Anything that makes your data more difficult to access makes it much more difficult to fix if it becomes damaged.

I've spent hours on comparably trivial problems. Imagine a two-drive software raid STRIPE where the partition table is too damaged to mount the drive. Normally software like DiskWarrior wouldn't mind that, but in this case it can't touch it until the raid is attached, which can't happen if the partition table is bad. (not mounted... simply attached) So catch-22. DW can't fix the partition until it's attached, and it can't attach until it's fixed.
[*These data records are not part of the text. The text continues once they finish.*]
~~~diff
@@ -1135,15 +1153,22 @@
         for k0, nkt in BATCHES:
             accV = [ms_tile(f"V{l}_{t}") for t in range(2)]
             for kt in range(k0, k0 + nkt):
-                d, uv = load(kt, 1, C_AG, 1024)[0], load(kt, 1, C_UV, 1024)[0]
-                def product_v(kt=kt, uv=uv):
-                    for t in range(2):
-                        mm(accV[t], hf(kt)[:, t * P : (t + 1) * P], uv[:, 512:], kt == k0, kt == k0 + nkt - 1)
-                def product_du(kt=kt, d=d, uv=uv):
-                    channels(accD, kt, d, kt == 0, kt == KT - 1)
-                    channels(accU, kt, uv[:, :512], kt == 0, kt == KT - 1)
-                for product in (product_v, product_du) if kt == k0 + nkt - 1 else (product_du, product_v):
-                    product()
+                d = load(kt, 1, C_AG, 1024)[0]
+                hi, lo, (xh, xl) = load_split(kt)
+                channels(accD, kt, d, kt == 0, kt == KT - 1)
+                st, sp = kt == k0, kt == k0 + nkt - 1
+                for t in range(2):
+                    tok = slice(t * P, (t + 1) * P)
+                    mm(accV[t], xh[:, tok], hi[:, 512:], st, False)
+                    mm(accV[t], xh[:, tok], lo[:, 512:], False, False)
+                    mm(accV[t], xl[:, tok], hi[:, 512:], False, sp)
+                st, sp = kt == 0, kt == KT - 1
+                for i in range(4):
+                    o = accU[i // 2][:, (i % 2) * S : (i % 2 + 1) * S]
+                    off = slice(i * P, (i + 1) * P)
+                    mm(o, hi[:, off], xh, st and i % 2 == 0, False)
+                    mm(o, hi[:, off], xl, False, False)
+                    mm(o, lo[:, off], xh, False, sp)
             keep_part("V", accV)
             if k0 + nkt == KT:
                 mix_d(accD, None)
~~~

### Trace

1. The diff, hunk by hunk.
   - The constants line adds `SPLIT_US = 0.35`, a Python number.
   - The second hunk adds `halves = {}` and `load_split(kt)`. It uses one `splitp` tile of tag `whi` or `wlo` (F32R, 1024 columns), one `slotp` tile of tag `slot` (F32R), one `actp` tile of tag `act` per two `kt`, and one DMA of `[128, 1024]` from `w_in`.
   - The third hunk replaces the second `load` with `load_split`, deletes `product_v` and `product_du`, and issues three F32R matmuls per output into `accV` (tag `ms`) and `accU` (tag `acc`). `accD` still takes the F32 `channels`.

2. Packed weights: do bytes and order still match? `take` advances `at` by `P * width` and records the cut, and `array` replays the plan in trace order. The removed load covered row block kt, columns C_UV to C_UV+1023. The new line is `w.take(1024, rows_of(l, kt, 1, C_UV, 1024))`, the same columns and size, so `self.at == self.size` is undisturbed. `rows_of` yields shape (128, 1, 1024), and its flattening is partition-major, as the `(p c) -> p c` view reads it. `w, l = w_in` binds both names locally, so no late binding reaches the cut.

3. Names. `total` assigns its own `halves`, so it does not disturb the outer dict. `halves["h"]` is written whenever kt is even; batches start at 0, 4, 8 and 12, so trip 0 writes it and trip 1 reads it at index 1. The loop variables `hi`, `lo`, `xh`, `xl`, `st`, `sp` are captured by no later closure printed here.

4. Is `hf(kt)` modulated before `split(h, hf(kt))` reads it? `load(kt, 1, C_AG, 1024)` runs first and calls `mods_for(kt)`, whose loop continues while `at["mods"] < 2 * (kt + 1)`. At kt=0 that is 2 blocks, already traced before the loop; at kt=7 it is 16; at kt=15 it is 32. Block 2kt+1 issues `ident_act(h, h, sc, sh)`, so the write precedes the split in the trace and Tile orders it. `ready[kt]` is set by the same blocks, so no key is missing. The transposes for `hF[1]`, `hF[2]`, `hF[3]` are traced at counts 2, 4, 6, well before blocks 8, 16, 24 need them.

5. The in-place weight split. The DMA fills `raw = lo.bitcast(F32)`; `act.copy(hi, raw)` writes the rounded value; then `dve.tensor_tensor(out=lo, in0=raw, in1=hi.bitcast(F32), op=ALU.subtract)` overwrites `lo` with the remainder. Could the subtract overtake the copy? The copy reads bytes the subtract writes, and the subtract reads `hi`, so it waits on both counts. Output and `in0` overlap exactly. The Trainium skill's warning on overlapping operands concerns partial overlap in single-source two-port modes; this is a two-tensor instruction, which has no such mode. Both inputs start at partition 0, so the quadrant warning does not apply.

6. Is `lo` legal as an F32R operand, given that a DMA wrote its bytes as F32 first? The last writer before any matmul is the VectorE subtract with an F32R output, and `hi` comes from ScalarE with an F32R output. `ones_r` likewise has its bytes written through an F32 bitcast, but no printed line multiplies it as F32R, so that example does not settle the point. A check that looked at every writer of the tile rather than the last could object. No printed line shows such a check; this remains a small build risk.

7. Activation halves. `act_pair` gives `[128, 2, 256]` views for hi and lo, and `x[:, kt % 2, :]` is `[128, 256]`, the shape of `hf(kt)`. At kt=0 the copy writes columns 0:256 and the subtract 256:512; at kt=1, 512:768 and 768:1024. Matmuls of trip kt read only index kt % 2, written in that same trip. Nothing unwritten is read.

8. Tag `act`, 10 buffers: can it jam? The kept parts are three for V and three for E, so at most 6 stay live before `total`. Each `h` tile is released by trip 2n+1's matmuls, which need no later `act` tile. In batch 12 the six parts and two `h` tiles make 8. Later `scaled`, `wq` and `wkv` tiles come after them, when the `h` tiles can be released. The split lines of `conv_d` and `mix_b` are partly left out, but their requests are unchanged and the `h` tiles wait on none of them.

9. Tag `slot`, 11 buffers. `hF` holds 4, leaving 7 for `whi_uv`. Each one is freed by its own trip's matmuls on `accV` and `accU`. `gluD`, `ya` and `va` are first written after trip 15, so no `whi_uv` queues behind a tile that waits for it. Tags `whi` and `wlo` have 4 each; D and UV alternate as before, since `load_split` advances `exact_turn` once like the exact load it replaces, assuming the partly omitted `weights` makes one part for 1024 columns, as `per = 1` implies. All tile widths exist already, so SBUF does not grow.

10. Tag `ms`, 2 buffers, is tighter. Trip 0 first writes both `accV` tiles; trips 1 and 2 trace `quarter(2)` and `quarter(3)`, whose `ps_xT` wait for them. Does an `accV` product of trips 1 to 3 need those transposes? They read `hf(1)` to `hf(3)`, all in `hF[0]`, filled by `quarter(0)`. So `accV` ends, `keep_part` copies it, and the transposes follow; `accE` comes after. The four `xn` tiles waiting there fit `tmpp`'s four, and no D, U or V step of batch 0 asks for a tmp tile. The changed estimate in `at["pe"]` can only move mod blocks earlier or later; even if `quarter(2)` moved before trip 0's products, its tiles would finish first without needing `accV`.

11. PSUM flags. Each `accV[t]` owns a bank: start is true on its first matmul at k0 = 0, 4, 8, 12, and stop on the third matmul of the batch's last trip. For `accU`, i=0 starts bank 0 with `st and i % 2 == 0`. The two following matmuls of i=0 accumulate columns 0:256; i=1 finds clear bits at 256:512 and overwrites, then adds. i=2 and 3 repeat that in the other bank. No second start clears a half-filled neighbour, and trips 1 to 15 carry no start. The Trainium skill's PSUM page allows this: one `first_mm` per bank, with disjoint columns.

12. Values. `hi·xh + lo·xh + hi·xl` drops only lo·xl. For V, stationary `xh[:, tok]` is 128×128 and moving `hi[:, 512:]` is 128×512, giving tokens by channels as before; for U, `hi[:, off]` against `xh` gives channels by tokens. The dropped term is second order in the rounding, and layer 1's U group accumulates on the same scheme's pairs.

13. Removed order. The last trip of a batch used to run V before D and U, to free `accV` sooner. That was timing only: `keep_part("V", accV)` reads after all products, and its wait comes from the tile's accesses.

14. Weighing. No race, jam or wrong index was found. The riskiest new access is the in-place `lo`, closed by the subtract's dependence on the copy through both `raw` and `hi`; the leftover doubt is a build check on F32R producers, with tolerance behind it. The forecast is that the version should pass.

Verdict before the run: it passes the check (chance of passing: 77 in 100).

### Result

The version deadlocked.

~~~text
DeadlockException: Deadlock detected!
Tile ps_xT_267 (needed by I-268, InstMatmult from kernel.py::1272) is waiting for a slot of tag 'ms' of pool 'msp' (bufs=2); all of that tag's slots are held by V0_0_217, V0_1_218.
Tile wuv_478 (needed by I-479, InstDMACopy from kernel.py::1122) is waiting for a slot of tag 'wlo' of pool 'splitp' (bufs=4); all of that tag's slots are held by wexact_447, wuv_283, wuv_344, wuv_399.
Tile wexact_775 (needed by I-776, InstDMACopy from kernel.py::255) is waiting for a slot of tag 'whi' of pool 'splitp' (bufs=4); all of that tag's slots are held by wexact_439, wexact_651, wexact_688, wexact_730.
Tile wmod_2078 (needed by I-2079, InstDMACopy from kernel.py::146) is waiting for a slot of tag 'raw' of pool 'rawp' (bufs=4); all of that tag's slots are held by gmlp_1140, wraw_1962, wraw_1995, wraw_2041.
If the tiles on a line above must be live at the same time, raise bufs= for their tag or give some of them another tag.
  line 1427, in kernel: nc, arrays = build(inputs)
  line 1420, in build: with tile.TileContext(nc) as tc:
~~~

Now spend 18 hours UNstriping two 1tb drives to one 2tb drive. (would you believe I did it in BASH?) Then run dw and get a full repair and hundreds of gigs of data recovered in the next 5 minutes.

Now try that stunt wth file vault. I have. NOT fun. And far from reliable processes, it's different every time and requires a lot of time and trial-and-error. (and it took about a week for him to upload that 250gb block dump from down under, fortunately the repaired one was compressible... down to 72gb)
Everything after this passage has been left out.